A definição de assédio contempla os atos indesejados praticados perante outrem, "com o objetivo ou o efeito de perturbar ou constranger a pessoa, afetar a sua dignidade, ou de lhe criar um ambiente intimidativo, hostil, degradante, humilhante ou desestabilizador", nos termos da Comissão para a Igualdade no Trabalho e no Emprego. Esta definição tem sido importante nos contextos do assédio moral e sexual. No entanto, enquanto ato de perturbação, hostil e de coação, o assédio pode ir além dos contextos sexuais e morais. Nesse sentido, o que proponho é observar a campanha eleitoral como um ato de assédio, sugerindo a adoção do conceito de «assédio político». Nessa ótica, o assédio político corresponderia ao ato de coagir, de forma intensa e individual, pessoas singulares, na sua qualidade de eleitores, durante atos coletivos de campanha, designados por "arruadas". O assédio político distinguir-se-ia, nessa medida, da campanha eleitoral, pelo grau de intensidade e abordagem individual aos eleitores. Quando observadas as dinâmicas das "arruadas", é possível constatar, in loco ou por meio da televisão, a existência de abordagens individuais que visam a intensa captura do voto, nas quais os agentes políticos fazem uso-fruto da circunstância de popularidade, da presença de jornalistas e da oferta de material de merchandising. 

Assédio e Abstenção: uma possível correlação? 

Pedro Magalhães[1], a partir do estudo das eleições legislativas portuguesas de 1999, defende que "(...) a abstenção é fundamentalmente determinada pela idade e pelo grau de isolamento familiar e, indirectamente, pelo estatuto sócio-económico (...)", adiantando uma conclusão que hoje pertence ao domínio comum da realidade política nacional:

o seu declínio sugere que a chave para a compreensão do fenómeno da abstenção em Portugal poderá estar em mudança nas atitudes políticas que atravessam estratos sociais, económicos e educacionais: o desalinhamento partidário e a diminuição da confiança em relação ao sistema político.
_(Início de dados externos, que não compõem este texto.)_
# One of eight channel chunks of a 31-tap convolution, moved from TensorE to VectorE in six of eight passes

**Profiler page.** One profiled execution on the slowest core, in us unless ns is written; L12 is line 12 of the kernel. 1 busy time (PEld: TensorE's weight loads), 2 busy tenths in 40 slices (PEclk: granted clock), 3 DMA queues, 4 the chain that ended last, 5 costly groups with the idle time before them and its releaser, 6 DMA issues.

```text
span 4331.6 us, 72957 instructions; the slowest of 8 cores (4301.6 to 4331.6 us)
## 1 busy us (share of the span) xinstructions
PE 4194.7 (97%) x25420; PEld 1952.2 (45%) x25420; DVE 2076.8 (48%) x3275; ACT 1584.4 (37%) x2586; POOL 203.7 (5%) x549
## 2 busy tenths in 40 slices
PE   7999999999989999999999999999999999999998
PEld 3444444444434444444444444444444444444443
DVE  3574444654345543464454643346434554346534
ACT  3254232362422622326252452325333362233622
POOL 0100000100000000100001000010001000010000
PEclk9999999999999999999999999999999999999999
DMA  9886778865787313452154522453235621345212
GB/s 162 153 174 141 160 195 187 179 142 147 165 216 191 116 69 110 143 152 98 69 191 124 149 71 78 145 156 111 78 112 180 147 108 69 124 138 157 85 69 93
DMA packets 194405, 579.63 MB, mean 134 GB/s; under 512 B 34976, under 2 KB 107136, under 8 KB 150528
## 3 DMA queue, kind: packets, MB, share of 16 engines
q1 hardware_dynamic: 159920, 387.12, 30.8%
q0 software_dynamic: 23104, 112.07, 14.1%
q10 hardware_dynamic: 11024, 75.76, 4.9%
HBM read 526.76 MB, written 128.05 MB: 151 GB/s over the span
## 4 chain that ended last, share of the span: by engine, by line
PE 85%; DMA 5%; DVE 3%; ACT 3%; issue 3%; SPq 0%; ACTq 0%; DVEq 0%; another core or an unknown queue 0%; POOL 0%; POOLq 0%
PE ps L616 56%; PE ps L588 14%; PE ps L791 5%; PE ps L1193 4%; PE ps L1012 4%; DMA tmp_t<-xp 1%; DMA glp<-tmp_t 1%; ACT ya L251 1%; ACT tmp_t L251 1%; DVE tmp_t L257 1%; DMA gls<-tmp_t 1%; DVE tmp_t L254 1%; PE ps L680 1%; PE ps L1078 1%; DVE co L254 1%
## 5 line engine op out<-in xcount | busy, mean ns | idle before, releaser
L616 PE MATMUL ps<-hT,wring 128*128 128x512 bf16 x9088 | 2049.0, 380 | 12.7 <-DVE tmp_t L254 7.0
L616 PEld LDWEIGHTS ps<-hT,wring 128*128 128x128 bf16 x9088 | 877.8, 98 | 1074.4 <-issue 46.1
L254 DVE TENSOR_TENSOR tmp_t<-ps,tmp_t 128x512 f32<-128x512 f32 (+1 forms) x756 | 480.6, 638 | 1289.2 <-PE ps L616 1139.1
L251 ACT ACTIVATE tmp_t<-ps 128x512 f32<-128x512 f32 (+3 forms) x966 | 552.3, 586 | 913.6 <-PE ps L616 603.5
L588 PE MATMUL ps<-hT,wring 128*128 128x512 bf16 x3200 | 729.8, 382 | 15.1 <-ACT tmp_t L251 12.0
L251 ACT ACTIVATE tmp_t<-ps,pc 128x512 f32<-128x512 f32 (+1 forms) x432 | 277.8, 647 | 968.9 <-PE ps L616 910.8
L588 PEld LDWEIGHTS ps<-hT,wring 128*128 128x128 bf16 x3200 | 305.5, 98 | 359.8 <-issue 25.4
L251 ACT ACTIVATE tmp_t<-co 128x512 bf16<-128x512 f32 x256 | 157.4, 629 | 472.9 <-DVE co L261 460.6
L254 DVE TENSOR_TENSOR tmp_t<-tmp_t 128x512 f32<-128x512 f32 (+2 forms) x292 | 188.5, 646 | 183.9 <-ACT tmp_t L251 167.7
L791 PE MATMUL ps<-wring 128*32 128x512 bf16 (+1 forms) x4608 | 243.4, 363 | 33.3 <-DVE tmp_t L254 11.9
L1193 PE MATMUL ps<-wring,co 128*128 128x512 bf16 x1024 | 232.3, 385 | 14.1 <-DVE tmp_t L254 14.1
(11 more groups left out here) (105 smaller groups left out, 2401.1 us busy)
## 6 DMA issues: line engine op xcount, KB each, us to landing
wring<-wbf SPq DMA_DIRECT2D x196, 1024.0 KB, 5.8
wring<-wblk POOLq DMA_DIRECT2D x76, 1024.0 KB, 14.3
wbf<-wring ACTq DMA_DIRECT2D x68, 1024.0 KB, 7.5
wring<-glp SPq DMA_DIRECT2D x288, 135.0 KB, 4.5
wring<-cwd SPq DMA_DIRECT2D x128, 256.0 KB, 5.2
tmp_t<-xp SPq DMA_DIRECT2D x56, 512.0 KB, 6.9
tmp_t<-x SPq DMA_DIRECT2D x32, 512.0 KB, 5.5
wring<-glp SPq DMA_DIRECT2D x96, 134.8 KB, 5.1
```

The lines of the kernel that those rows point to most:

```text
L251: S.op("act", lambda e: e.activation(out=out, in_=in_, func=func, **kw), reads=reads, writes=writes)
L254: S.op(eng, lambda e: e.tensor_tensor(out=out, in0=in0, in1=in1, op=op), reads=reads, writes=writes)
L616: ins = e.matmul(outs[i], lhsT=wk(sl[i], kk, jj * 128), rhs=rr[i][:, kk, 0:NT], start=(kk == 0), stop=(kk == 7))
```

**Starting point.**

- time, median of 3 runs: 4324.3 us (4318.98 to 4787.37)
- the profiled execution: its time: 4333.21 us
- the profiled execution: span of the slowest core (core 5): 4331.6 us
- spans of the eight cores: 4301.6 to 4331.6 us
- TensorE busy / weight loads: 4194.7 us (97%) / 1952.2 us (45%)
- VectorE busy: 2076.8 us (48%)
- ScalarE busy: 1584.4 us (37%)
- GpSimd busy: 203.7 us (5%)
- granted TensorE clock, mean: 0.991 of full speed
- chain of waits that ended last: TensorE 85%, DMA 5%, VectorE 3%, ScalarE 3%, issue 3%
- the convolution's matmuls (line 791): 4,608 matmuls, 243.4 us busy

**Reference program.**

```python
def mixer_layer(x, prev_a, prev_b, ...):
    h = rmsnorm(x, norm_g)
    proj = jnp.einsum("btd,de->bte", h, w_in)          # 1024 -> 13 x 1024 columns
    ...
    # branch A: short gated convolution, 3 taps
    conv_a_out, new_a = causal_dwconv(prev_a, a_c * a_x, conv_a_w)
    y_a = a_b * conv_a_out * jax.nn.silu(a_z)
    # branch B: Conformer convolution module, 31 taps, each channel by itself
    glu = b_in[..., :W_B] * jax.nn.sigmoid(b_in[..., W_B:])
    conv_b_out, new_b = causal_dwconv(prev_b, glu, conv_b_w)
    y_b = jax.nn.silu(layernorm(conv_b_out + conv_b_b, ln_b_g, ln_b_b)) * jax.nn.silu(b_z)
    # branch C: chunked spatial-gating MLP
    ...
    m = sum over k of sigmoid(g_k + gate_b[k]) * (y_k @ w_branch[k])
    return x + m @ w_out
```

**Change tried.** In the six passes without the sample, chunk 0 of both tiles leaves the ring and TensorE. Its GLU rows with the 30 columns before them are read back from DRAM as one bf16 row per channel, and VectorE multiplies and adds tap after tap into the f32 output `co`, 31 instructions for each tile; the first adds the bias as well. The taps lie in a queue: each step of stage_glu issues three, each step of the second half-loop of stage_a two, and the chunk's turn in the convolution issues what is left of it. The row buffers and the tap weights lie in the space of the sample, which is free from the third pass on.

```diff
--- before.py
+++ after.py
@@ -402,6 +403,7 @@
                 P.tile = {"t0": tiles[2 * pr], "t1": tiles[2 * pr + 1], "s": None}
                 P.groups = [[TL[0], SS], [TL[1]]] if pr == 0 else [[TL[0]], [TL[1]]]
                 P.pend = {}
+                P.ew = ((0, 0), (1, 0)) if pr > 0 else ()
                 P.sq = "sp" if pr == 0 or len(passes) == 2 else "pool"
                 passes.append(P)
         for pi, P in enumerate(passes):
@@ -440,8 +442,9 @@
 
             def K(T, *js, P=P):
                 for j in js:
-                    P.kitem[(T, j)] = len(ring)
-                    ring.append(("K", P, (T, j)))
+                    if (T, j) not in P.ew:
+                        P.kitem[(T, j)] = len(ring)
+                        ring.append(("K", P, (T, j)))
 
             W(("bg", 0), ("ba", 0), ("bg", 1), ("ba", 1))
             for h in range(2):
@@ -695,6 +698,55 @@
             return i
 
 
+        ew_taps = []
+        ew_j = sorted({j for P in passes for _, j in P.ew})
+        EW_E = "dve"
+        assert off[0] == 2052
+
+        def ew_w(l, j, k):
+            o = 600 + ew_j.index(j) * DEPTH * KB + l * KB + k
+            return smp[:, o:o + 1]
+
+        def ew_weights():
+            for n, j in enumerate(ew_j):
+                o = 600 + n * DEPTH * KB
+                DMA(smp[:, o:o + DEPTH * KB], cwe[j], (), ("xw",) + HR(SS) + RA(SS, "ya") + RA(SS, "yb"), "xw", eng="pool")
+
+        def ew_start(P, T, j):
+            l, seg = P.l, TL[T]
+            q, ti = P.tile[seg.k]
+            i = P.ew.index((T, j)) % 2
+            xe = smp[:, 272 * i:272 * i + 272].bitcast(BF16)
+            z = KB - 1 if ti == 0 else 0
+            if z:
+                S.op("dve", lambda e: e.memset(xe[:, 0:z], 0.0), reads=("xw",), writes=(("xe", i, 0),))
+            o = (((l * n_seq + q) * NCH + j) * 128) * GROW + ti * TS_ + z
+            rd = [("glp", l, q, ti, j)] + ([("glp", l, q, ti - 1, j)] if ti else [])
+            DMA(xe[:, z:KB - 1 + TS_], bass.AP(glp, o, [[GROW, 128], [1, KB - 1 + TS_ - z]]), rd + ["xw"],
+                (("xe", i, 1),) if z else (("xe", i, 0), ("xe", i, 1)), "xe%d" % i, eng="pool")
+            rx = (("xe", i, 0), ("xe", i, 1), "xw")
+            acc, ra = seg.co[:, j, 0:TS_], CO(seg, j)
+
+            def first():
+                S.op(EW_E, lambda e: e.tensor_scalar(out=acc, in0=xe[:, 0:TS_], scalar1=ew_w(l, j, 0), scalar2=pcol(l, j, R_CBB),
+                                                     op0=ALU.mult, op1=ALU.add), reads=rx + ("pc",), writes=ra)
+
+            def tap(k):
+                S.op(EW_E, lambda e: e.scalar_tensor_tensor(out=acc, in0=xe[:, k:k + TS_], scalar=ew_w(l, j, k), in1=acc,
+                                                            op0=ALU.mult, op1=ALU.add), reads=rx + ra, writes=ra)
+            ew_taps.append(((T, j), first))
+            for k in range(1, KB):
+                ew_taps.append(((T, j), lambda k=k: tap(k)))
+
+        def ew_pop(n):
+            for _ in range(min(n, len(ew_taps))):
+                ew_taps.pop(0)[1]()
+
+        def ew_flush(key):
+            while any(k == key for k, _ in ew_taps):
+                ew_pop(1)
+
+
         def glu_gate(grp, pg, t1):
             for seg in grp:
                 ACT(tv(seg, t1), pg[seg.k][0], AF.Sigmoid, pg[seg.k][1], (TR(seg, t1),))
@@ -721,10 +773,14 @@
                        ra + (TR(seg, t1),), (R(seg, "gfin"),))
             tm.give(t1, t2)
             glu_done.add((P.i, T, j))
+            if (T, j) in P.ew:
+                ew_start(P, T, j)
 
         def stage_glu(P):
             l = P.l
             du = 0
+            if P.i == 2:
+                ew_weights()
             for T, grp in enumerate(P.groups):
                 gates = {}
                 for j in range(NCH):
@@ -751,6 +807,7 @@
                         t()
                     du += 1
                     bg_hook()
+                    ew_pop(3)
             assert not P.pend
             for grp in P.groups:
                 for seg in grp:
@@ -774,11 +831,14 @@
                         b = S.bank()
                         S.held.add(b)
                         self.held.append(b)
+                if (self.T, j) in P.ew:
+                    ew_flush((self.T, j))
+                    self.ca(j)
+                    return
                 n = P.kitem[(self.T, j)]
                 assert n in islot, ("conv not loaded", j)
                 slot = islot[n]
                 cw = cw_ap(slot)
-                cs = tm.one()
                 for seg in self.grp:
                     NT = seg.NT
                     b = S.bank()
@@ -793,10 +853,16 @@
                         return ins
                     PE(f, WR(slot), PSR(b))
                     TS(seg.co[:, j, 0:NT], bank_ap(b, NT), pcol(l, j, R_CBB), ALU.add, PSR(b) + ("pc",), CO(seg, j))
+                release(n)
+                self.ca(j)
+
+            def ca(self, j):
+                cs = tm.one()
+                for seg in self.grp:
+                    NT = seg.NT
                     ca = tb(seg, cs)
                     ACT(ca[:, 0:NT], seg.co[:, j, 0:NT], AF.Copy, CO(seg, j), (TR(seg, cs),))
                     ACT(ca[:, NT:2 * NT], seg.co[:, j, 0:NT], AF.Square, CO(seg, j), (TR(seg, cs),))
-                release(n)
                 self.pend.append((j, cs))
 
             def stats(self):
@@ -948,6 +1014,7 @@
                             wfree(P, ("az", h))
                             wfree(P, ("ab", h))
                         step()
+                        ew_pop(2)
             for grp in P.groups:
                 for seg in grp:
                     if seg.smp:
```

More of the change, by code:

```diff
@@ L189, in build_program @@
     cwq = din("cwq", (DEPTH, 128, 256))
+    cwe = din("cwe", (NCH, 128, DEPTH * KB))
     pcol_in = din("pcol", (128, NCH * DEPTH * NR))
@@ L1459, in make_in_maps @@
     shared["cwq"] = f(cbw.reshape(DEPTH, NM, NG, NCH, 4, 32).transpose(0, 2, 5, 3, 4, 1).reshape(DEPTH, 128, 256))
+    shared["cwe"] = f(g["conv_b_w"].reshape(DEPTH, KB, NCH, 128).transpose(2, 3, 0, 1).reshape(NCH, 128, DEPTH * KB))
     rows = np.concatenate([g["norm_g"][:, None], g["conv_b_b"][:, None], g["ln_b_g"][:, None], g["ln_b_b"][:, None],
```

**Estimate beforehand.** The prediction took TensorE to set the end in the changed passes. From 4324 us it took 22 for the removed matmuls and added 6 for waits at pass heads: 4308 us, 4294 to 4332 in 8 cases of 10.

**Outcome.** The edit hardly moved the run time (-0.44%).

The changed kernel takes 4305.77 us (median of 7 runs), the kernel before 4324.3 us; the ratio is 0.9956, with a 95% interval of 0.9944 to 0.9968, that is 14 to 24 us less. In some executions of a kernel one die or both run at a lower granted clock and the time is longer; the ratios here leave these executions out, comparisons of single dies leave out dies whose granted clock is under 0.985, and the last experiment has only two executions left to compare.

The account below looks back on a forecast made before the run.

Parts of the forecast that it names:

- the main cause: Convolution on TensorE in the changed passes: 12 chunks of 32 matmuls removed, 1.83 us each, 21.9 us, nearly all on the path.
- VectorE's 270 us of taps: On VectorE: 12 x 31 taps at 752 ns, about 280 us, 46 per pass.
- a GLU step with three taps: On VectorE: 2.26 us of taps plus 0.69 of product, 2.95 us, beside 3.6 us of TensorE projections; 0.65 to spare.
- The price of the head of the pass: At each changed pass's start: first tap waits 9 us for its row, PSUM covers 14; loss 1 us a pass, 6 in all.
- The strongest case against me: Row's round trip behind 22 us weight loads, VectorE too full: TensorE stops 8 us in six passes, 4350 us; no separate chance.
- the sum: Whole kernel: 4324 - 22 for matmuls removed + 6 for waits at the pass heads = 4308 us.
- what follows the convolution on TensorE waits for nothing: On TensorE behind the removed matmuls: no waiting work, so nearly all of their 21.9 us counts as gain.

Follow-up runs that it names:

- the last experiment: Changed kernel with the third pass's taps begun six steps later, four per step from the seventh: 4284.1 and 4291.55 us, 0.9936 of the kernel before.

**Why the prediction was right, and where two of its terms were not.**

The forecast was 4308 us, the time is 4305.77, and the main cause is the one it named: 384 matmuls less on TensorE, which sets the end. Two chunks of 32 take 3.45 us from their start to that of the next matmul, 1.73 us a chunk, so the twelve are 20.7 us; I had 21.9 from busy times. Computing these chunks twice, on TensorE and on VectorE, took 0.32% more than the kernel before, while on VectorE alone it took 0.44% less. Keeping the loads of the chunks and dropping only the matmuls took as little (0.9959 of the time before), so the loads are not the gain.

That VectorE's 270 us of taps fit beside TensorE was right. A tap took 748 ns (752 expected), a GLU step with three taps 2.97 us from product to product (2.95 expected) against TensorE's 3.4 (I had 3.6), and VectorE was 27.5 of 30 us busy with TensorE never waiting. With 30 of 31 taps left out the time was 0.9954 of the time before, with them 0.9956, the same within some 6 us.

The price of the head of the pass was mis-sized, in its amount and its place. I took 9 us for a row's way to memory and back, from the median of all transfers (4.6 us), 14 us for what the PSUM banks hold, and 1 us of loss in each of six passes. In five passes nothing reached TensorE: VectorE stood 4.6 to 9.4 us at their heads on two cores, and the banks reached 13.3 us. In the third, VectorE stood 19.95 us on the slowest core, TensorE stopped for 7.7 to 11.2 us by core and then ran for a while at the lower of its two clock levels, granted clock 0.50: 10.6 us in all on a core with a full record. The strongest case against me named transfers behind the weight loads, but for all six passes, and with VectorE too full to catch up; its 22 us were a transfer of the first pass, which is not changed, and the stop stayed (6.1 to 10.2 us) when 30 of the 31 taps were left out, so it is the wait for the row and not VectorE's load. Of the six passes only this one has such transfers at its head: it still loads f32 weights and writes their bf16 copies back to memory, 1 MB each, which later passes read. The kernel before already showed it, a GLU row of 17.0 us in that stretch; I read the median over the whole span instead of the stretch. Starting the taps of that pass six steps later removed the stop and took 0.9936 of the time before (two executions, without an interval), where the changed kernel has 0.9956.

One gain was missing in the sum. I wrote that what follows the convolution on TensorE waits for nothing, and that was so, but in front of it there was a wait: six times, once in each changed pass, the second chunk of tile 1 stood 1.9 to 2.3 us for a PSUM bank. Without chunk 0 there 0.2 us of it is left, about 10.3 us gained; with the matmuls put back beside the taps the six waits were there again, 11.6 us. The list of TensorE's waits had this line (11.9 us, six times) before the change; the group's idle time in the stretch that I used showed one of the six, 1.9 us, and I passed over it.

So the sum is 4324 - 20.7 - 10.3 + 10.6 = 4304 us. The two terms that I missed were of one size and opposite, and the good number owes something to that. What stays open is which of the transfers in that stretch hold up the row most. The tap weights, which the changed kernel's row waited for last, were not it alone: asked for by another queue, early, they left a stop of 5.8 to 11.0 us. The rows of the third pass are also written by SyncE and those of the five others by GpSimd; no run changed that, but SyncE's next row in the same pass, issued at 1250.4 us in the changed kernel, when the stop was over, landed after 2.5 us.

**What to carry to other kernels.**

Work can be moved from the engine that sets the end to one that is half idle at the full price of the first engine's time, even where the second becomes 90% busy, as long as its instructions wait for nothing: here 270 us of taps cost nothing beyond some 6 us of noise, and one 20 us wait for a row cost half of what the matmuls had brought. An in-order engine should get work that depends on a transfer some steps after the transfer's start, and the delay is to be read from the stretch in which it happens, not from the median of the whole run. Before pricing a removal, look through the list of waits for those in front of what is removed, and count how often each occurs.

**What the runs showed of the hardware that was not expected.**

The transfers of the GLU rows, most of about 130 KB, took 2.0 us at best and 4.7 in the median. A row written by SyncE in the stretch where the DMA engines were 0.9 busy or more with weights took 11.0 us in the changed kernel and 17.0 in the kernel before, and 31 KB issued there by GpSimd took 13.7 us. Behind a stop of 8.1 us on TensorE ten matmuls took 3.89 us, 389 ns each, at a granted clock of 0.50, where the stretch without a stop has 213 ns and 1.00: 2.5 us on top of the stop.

Ora, a desconfiança política -- que reconhecemos contribuir para a emergência dos movimentos populistas e de candidatos anti-establishment [2] -- é, certamente, alimentada pelo distanciamento entre atores políticos e sociedade civil durante o período regular de exercício de cargos políticos. Por outras palavras, a desconfiança alimenta-se da consciência de que somente em período de campanha, i.e., quando os atores políticos regressam ao papel de candidatos, é recuperada a ação junto do eleitorado, não através de iniciativas de diálogo, mas por meio de ações de massas que visam a captura do maior número de votos possível. Ora, é nessa dinâmica de ação consertada que surge o conceito de assédio político, uma vez que há uma consciência generalizada, por parte dos eleitores, de que tais ações visam, exclusivamente, garantir o voto, despindo o cidadão do seu capital intelectual e politicamente relevante, e observando-o, meramente, como um «voto». 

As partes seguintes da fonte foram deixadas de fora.